§ What this task involves
Find every line below with the string "steps" and pick it out.

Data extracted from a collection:

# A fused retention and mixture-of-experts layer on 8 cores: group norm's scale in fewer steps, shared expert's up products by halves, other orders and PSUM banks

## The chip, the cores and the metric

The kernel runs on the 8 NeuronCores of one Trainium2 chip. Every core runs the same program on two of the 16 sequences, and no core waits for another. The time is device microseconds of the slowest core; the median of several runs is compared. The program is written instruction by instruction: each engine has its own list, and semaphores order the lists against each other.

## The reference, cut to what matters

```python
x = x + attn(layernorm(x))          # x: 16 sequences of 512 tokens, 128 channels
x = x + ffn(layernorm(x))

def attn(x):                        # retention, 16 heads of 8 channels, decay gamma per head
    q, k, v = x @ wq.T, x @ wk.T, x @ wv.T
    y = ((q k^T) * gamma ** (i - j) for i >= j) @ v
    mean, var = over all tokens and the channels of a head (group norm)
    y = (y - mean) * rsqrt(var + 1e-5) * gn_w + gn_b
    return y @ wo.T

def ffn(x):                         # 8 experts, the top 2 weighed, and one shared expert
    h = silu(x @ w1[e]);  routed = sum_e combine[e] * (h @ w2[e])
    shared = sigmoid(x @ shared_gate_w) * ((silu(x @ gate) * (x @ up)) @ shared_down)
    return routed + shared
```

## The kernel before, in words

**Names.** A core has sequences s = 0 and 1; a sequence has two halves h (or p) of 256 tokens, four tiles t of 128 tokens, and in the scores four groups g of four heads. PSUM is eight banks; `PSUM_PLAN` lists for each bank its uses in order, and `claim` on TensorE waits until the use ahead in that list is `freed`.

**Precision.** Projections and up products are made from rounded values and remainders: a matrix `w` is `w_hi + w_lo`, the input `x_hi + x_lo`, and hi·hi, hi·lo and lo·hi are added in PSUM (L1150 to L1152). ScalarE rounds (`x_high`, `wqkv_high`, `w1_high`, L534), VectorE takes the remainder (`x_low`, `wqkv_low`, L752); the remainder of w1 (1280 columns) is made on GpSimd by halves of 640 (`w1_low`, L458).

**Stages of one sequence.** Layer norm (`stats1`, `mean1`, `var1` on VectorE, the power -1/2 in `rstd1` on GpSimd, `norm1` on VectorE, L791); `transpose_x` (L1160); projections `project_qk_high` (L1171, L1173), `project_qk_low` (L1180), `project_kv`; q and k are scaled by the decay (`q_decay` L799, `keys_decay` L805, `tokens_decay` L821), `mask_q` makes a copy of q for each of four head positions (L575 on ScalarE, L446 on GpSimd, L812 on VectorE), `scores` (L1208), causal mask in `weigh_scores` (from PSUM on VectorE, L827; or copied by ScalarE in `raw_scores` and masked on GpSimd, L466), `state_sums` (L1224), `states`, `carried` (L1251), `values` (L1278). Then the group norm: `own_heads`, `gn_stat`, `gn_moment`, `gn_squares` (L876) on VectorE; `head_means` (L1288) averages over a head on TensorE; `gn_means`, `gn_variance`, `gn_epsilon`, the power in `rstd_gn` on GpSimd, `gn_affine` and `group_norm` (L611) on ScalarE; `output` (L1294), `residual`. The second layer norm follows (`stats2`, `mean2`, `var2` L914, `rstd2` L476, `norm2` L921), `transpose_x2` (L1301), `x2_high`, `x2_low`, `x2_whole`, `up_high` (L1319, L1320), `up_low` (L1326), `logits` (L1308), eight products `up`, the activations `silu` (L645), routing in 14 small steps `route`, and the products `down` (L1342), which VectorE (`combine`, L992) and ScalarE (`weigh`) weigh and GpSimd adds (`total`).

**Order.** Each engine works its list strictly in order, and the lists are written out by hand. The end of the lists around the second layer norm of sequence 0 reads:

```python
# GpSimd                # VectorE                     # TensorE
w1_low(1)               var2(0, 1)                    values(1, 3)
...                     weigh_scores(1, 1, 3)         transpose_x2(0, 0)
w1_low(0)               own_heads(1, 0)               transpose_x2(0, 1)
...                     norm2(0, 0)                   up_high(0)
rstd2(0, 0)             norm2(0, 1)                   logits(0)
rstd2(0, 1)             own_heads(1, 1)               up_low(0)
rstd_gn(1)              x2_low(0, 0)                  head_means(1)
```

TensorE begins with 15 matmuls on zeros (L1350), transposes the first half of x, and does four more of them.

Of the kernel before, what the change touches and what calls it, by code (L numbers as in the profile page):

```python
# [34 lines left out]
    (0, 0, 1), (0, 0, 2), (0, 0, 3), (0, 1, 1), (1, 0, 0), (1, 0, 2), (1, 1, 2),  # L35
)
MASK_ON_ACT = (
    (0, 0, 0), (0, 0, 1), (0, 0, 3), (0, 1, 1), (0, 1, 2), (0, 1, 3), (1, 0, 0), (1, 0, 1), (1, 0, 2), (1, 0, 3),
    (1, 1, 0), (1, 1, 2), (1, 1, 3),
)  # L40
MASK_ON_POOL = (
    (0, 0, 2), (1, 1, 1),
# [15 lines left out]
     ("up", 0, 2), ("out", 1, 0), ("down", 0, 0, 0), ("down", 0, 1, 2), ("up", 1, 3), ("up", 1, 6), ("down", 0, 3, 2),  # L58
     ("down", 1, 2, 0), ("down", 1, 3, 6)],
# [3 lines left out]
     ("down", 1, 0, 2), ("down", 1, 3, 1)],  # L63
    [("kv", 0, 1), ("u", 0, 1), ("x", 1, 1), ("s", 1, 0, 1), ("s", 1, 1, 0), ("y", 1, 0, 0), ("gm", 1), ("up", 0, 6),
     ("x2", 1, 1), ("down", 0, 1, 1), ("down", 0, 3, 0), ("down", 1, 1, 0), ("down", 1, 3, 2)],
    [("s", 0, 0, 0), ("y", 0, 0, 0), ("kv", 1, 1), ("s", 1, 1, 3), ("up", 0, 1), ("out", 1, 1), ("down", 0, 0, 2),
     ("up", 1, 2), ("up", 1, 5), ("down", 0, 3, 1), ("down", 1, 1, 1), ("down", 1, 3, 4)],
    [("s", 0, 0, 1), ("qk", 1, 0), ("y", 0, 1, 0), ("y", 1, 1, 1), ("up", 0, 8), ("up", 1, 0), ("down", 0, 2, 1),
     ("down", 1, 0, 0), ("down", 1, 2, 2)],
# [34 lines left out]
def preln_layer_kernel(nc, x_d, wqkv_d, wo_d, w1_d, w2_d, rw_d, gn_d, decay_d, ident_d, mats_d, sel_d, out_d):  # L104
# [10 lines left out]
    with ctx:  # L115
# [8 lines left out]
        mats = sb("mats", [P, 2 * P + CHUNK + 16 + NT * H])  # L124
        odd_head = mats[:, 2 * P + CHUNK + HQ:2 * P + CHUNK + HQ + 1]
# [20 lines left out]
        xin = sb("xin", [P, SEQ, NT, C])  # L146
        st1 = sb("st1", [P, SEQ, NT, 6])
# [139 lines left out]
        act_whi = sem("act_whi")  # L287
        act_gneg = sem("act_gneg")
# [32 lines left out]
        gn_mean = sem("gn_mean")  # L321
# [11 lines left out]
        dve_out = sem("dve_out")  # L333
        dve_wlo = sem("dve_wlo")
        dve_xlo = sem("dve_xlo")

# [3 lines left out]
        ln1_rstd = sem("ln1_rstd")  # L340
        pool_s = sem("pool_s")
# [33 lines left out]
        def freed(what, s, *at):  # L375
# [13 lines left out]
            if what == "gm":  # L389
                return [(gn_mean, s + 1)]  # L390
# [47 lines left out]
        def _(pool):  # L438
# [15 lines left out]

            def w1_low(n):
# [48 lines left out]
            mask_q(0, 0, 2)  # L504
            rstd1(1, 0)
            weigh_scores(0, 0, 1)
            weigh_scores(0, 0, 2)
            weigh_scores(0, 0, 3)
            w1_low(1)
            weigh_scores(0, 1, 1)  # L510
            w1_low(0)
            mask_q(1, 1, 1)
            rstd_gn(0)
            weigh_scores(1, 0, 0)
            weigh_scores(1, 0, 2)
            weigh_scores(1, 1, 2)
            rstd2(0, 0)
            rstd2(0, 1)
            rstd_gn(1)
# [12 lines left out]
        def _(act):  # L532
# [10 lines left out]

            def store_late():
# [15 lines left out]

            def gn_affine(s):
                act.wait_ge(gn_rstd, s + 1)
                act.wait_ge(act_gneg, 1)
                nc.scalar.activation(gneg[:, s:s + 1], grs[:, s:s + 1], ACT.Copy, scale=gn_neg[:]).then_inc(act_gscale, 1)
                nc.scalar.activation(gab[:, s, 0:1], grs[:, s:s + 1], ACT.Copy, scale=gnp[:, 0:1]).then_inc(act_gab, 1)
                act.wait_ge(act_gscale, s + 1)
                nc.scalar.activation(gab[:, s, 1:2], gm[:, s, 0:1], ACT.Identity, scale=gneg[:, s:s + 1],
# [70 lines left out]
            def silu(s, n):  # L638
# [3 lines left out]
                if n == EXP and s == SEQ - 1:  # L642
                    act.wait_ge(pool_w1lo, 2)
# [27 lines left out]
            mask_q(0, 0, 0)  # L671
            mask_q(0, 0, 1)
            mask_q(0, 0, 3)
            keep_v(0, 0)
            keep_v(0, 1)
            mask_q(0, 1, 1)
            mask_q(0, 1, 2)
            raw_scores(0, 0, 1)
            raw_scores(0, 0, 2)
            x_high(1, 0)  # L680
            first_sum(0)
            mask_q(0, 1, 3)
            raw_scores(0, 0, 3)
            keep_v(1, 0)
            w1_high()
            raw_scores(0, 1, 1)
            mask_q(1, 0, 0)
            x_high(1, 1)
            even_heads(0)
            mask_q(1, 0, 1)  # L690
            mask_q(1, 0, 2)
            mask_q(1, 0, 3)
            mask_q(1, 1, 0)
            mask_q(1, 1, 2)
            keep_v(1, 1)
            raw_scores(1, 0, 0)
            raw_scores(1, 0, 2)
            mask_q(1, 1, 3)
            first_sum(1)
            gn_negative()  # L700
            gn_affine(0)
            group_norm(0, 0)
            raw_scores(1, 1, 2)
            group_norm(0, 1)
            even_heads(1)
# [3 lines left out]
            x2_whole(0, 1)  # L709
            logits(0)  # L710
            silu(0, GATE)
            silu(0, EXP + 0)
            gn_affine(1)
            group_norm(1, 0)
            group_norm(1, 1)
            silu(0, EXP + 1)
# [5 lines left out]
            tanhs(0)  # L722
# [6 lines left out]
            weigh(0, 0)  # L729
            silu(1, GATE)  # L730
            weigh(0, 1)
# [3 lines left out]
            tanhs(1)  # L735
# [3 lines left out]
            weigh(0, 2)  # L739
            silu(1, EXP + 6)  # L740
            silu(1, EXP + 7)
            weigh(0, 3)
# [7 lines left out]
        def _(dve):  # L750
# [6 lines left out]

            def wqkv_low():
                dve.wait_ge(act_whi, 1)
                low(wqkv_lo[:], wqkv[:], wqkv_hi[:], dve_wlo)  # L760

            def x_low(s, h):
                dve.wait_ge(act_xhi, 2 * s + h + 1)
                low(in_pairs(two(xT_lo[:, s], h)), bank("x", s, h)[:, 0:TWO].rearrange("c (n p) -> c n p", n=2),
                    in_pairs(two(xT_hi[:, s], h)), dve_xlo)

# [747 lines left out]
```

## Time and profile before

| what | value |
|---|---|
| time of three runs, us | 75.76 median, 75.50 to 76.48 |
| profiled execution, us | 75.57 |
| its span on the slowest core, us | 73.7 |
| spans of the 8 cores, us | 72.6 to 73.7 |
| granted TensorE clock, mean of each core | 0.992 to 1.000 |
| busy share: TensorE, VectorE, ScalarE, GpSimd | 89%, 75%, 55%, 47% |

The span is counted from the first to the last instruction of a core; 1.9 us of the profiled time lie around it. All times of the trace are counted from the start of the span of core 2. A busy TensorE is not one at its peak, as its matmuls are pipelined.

§ Written answer
# A fused retention and mixture-of-experts layer on 8 cores: group norm's scale in fewer steps, shared expert's up products by halves, other orders and PSUM banks
**Stages of one sequence.** Layer norm (`stats1`, `mean1`, `var1` on VectorE, the power -1/2 in `rstd1` on GpSimd, `norm1` on VectorE, L791); `transpose_x` (L1160); projections `project_qk_high` (L1171, L1173), `project_qk_low` (L1180), `project_kv`; q and k are scaled by the decay (`q_decay` L799, `keys_decay` L805, `tokens_decay` L821), `mask_q` makes a copy of q for each of four head positions (L575 on ScalarE, L446 on GpSimd, L812 on VectorE), `scores` (L1208), causal mask in `weigh_scores` (from PSUM on VectorE, L827; or copied by ScalarE in `raw_scores` and masked on GpSimd, L466), `state_sums` (L1224), `states`, `carried` (L1251), `values` (L1278). Then the group norm: `own_heads`, `gn_stat`, `gn_moment`, `gn_squares` (L876) on VectorE; `head_means` (L1288) averages over a head on TensorE; `gn_means`, `gn_variance`, `gn_epsilon`, the power in `rstd_gn` on GpSimd, `gn_affine` and `group_norm` (L611) on ScalarE; `output` (L1294), `residual`. The second layer norm follows (`stats2`, `mean2`, `var2` L914, `rstd2` L476, `norm2` L921), `transpose_x2` (L1301), `x2_high`, `x2_low`, `x2_whole`, `up_high` (L1319, L1320), `up_low` (L1326), `logits` (L1308), eight products `up`, the activations `silu` (L645), routing in 14 small steps `route`, and the products `down` (L1342), which VectorE (`combine`, L992) and ScalarE (`weigh`) weigh and GpSimd adds (`total`).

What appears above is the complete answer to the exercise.